* **What you need to do**: Set down exactly the lines below, starting at the one that contains "L0_cond_o_aff_b: float32 [128]" and ending at the one that contains "L0_ffn_v_proj: float32 [16, 128, 128]", with both of those lines included and nothing else.
++++++++++
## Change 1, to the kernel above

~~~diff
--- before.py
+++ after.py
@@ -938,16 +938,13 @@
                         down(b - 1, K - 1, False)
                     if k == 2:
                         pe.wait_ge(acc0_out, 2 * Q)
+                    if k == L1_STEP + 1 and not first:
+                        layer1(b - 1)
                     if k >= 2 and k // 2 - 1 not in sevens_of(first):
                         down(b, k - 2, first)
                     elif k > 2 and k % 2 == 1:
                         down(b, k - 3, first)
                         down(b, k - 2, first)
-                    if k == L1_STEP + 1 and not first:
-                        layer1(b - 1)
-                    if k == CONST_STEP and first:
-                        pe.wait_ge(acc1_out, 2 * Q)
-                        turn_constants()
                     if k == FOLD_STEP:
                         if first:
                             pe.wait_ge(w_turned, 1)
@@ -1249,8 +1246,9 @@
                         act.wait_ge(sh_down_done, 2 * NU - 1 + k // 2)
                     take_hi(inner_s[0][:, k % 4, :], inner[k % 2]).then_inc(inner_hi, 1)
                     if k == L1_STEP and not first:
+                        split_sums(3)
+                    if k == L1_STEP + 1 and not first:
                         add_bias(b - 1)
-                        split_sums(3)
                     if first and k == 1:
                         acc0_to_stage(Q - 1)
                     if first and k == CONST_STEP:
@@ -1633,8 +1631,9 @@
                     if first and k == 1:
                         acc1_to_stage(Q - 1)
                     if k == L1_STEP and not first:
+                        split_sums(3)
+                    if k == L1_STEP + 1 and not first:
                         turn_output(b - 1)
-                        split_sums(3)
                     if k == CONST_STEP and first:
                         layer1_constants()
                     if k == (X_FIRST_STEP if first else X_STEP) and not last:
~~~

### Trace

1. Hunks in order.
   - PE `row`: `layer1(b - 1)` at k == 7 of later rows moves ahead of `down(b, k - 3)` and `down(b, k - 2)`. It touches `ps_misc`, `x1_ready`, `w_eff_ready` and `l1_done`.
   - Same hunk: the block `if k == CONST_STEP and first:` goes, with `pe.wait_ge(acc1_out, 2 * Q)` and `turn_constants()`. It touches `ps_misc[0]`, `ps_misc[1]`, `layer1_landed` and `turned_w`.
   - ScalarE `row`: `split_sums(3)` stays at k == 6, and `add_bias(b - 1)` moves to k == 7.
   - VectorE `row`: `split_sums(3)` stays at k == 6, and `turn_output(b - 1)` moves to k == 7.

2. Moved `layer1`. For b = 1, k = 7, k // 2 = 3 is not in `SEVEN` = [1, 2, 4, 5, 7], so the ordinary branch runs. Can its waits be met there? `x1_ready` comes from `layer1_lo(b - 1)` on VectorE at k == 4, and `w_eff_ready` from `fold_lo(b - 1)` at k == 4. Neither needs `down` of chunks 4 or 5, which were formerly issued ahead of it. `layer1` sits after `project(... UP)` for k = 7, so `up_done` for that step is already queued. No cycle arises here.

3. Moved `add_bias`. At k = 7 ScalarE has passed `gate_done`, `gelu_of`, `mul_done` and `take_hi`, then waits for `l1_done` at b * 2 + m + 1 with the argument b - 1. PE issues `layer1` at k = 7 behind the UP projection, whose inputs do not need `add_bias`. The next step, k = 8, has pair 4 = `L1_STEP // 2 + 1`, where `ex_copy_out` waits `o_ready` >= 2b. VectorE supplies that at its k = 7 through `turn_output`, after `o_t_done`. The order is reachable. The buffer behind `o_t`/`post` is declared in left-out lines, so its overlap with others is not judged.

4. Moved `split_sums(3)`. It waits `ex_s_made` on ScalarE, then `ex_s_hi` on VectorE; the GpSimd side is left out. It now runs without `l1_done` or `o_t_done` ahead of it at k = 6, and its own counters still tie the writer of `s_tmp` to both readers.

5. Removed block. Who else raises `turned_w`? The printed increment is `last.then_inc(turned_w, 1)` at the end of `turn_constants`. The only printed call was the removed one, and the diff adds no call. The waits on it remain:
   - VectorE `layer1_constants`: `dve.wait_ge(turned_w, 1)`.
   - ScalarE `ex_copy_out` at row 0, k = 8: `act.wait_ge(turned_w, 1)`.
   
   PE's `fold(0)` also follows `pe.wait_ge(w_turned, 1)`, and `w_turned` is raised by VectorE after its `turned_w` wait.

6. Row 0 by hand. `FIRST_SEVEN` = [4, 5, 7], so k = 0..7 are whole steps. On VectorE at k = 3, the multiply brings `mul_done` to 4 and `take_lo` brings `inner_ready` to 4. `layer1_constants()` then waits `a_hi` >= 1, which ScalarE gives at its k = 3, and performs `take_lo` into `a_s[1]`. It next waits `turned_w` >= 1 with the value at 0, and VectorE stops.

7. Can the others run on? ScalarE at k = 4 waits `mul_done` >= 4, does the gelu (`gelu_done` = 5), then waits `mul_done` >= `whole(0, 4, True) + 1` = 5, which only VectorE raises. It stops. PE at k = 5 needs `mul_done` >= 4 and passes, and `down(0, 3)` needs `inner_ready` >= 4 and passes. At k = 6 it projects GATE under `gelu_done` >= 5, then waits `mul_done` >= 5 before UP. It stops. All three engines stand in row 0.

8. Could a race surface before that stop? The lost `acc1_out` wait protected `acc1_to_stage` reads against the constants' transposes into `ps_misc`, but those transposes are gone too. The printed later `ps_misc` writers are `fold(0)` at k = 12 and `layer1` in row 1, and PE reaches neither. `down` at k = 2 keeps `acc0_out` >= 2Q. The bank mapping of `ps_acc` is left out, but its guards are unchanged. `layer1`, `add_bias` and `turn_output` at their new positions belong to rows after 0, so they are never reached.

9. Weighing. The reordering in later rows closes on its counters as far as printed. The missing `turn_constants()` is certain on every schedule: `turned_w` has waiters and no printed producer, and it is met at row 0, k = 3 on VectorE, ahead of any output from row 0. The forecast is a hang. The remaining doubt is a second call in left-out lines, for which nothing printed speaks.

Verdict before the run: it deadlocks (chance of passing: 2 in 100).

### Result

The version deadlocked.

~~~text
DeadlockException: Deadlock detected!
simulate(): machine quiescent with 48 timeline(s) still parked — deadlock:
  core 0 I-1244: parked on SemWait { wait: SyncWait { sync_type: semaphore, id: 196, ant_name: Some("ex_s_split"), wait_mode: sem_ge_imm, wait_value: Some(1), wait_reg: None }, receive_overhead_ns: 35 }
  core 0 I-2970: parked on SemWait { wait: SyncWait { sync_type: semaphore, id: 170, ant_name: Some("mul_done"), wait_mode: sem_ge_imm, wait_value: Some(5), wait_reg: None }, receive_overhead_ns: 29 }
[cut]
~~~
++++++++++
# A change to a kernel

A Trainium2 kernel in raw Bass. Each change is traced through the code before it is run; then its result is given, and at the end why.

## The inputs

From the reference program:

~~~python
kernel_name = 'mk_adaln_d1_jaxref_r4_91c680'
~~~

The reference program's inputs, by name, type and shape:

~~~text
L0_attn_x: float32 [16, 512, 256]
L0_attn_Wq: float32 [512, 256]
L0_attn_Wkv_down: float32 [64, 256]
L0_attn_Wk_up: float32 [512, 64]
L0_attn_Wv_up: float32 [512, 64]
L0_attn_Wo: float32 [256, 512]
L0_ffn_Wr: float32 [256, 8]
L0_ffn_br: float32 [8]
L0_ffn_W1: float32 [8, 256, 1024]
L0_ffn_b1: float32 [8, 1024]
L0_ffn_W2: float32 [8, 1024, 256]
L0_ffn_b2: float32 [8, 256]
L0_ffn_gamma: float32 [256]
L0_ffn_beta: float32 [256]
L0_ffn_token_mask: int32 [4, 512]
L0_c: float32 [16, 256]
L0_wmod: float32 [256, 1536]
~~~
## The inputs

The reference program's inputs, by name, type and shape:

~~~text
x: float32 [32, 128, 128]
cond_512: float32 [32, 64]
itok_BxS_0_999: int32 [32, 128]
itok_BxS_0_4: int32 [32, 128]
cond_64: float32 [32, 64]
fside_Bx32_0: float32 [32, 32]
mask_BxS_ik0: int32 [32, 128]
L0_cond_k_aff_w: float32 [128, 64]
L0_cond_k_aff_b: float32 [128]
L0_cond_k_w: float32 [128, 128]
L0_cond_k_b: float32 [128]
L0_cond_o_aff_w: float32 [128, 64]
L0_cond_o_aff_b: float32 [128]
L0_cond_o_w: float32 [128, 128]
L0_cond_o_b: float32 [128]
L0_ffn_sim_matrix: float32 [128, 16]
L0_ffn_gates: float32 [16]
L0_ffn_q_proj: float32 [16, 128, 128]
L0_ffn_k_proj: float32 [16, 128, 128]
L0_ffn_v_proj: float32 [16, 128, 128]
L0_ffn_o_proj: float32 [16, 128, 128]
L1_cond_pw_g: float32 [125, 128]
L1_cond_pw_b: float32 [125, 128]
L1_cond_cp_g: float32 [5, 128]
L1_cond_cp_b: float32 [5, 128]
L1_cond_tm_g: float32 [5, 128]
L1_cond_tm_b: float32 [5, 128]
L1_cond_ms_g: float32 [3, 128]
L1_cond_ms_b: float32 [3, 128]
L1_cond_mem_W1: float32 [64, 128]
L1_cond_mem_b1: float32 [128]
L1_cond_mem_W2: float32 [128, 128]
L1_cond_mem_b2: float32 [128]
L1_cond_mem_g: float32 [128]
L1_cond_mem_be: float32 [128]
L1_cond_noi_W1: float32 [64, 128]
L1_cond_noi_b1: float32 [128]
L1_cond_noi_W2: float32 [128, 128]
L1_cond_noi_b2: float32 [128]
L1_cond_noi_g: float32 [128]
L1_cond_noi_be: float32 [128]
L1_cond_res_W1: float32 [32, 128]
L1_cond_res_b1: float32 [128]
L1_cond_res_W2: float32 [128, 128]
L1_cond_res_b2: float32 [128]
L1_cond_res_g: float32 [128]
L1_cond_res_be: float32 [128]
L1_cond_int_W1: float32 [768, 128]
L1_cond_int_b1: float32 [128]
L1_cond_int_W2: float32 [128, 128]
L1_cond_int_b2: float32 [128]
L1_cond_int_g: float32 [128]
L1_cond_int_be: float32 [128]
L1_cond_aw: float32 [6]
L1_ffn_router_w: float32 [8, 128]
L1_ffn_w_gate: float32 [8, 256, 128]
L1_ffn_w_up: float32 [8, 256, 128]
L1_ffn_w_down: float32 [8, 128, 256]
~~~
++++++++++
* **Completed task**:
L0_cond_o_aff_b: float32 [128]
L0_cond_o_w: float32 [128, 128]
L0_cond_o_b: float32 [128]
L0_ffn_sim_matrix: float32 [128, 16]
L0_ffn_gates: float32 [16]
L0_ffn_q_proj: float32 [16, 128, 128]
L0_ffn_k_proj: float32 [16, 128, 128]
L0_ffn_v_proj: float32 [16, 128, 128]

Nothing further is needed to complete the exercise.